1. Inciting Incident – An external force disrupts your character’s goal. This can either be a coincidence or intentional. This external force causes your protagonist to form a new goal.
New Goal – This is your character’s new goal based on the inciting incident. If they still have the same goal as the beginning of the scene, then they must want this goal in a new way.
Your Progressive Complications go here!
2. Turning Point – Character is presented with an equally weighed choice. This is the point of no return where your character must choose.
3. Crisis Question – The choice your character must make.
4. Climax – The choice your character makes. This can either be an action or a reveal. When your character makes a choice, it tells us who they are as a person and what they value. Climatic moment
5. Resolution – This is the result of your character’s choice.
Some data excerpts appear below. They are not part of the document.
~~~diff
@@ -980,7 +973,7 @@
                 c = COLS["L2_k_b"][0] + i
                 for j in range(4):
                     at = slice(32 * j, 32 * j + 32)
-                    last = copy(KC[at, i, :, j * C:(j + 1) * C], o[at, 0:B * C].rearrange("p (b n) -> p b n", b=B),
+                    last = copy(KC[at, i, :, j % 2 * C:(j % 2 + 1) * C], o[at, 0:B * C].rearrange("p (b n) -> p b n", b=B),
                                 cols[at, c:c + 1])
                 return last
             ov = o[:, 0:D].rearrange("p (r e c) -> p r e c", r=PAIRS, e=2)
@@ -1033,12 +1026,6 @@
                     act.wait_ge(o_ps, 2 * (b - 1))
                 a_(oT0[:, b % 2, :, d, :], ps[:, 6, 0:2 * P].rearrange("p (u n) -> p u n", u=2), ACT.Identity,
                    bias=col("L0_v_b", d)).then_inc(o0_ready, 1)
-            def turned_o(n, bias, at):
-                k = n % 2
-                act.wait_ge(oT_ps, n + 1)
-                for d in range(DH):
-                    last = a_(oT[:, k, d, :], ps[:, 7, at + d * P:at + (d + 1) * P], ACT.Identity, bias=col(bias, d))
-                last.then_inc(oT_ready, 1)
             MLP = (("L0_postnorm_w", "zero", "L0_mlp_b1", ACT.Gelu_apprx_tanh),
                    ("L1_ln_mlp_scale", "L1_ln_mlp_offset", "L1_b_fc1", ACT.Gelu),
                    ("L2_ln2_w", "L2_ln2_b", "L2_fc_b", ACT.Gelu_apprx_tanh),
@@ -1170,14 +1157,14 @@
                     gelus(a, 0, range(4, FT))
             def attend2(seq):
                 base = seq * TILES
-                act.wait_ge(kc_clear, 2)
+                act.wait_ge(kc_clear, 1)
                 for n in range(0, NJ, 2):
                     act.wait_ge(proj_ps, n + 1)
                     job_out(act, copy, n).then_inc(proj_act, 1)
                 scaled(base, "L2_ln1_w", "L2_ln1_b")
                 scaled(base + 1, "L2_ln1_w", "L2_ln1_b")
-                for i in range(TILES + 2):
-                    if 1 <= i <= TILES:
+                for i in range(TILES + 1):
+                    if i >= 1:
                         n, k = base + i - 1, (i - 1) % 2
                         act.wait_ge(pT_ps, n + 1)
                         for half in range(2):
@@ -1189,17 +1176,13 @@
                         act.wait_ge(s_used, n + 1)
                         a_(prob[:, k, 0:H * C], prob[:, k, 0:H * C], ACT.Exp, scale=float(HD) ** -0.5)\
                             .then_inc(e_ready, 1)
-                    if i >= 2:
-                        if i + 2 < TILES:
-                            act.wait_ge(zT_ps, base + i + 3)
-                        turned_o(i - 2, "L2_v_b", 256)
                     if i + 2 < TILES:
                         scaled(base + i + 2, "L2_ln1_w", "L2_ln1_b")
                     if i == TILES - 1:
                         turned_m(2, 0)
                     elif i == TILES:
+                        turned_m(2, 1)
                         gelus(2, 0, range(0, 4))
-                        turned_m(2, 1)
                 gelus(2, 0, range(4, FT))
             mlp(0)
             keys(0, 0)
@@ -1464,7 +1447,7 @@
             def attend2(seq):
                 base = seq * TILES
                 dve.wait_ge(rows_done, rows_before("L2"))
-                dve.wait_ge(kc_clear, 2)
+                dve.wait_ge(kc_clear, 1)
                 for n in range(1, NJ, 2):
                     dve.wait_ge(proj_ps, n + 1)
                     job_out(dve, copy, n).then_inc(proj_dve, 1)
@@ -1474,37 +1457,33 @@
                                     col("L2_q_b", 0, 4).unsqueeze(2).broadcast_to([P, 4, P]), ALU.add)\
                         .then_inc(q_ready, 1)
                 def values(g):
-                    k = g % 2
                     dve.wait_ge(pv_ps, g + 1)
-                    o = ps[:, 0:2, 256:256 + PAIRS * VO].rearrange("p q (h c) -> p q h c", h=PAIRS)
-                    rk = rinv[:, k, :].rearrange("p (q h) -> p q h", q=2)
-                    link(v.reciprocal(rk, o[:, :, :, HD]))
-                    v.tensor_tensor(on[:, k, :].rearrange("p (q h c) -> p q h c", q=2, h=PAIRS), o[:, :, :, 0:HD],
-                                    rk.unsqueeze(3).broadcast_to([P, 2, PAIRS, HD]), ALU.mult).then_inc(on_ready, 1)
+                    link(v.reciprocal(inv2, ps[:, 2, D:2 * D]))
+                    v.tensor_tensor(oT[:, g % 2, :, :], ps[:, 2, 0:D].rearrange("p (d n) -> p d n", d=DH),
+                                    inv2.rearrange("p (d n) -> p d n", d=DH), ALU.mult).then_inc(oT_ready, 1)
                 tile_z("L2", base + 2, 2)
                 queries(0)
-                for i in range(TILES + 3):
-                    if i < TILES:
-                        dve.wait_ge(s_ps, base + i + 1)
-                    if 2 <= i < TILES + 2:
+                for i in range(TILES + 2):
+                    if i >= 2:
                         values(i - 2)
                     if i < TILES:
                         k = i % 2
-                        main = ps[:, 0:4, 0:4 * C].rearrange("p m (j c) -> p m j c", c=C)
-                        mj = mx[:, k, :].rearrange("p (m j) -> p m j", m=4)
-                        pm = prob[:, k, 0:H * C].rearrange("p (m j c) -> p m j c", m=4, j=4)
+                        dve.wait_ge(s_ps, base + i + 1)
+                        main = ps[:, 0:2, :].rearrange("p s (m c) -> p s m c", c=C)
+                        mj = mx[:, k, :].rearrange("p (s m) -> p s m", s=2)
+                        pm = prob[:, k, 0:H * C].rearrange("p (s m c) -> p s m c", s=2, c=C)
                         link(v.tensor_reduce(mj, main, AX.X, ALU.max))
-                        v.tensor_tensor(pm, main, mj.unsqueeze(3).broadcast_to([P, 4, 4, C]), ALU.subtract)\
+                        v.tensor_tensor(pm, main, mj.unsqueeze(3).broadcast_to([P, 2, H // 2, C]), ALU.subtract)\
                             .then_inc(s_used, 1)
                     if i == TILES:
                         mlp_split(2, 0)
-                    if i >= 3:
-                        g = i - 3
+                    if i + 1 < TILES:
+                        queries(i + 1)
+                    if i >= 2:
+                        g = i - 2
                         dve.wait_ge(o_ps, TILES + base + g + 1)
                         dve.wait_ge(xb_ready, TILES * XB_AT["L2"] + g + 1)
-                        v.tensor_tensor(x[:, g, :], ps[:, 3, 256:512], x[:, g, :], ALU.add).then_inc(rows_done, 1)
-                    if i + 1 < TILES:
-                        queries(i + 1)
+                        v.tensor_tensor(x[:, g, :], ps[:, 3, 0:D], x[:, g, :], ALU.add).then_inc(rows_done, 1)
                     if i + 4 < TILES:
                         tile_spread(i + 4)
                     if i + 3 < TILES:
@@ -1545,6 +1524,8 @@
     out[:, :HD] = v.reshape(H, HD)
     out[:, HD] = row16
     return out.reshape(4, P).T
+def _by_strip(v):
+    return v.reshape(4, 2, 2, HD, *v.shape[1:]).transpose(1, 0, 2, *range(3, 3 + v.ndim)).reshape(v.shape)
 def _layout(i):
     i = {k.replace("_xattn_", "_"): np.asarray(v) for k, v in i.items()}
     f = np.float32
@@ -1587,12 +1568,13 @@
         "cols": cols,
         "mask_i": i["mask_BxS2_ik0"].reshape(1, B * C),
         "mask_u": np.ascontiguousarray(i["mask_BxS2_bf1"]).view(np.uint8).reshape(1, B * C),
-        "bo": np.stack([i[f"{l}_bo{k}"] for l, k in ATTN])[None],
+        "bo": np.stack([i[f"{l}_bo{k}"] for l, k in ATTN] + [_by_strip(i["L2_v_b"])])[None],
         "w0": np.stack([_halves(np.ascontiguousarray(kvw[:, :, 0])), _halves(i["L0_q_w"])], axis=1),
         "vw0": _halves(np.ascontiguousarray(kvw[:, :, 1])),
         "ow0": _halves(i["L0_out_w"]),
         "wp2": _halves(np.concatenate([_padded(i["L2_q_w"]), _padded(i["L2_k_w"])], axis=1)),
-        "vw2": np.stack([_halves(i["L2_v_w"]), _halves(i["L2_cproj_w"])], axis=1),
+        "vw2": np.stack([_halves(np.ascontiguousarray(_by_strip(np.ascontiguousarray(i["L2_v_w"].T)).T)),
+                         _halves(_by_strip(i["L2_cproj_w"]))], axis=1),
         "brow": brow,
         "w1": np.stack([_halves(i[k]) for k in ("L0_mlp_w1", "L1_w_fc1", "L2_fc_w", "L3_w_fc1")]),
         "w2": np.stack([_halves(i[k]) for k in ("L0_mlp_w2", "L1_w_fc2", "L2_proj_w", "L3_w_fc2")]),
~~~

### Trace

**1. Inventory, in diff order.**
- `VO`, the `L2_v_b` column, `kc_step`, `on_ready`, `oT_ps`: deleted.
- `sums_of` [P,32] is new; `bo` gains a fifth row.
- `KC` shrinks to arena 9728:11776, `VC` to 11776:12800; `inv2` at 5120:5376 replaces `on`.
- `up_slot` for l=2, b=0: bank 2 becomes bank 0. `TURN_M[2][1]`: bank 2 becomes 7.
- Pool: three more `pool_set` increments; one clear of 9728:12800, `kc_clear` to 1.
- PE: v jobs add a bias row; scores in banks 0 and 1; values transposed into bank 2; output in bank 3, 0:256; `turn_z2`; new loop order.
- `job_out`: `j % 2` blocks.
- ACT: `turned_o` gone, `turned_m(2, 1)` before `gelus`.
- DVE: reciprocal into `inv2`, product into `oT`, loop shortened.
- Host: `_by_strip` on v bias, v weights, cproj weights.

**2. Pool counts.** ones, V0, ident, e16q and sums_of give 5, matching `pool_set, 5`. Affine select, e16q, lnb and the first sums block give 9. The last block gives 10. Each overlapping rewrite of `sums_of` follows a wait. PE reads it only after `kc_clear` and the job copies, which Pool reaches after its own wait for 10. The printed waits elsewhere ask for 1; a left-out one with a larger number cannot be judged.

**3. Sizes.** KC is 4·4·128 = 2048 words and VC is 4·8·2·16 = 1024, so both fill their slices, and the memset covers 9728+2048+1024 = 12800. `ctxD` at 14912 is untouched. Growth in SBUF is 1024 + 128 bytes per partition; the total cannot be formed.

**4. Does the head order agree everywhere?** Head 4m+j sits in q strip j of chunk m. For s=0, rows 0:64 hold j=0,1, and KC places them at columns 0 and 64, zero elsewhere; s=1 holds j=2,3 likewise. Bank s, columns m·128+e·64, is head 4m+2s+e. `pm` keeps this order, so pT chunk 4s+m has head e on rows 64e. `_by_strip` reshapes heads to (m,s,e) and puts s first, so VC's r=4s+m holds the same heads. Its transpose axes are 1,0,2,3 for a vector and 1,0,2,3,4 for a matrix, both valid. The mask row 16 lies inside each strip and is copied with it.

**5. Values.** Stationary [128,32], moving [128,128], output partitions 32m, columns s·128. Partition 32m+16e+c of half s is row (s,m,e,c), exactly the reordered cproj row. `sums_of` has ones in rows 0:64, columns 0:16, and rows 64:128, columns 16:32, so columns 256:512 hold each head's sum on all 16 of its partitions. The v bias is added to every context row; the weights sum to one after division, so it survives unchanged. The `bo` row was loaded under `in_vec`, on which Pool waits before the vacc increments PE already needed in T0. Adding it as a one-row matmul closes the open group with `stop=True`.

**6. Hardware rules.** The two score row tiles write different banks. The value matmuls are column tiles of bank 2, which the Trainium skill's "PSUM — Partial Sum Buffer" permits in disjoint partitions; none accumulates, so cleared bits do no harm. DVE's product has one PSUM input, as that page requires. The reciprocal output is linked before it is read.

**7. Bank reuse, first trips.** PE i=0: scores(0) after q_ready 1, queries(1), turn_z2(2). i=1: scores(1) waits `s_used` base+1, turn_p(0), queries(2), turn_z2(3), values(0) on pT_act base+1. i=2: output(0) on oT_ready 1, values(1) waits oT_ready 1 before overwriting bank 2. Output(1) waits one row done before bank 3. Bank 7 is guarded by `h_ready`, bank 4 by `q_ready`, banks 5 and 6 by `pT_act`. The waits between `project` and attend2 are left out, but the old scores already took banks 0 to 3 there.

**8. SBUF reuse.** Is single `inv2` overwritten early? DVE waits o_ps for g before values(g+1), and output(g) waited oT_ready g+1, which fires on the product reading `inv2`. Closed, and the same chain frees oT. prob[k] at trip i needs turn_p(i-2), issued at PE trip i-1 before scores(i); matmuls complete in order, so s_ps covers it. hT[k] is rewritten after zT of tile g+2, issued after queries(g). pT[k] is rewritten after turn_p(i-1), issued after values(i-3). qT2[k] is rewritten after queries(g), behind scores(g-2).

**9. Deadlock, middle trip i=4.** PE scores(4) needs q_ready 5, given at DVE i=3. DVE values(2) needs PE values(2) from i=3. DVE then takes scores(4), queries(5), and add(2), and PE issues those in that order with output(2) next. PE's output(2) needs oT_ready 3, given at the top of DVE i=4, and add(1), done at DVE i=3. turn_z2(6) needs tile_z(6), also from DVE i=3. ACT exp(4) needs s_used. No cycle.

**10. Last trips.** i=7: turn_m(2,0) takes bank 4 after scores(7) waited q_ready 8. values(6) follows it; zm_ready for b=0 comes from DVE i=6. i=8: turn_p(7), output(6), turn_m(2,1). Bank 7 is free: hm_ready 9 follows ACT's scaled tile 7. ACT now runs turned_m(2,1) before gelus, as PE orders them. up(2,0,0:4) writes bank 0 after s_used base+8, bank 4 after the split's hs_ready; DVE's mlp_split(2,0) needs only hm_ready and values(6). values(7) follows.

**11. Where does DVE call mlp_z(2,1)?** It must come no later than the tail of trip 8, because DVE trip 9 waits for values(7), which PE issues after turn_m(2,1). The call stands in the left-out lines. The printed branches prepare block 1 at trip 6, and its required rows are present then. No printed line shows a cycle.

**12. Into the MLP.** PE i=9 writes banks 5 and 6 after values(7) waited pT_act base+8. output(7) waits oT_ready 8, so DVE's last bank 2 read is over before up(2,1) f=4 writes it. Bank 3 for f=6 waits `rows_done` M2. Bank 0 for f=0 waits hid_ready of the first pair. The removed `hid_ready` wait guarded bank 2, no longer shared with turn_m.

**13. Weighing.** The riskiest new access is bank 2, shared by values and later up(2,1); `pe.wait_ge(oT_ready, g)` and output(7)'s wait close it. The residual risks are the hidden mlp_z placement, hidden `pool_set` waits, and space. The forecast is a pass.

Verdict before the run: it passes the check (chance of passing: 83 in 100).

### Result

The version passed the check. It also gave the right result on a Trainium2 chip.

Why Editors Look for Progressive Complications
An editor reads for momentum. When a draft feels flat, the issue is often not a lack of conflict but a lack of escalation. If all of the dilemma's in your story are relatively equal in stakes, then the story will feel like the protagonist isn't facing greater and greater odds. For your reader, this creates a stagnate narrative that doesn't grab their attention.
What Editors Notice in Flat Drafts
It is the choices of your protagonist that create a value shift within your stories. Flat middles frequently feature similar complications repeated without a meaningful turning point. The protagonist acts, but the situation doesn’t meaningfully worsen or force them to consider new options.
When your protagonist doesn't face more intense, new conflict, it prevents value shifts from occurring. Your protagonist doesn't face new stakes externally or internally, which prevents them from learning the lesson the story's trying to teach them so that they can defeat their antagonist.
Progressive Complications as a Diagnostic Tool
Tracking each progressive complication allows editor (and writers) to see whether the story builds toward the climax or circles the same problem. In the beginning of the story, your protagonist faces the lowest level of complications. This gives you a baseline. From here, you can map all of the dilemma faced by your characters against this initial starting point. By the end of the story, your protagonist should face the highest stakes in their climactic moment where they will be forced to make decisions to resolve the external and internal conflict.
Conclusion: Raising the Stakes with Intention
In every story, progressive complications are what tests your protagonist. They escalate pressure, force decisions, and create momentum from the first disruption to the final resolution.
If a complication doesn’t escalate the situation, force a choice, or change the direction of the story, it may not belong. Raising the stakes isn’t about adding chaos—it’s about shaping consequence.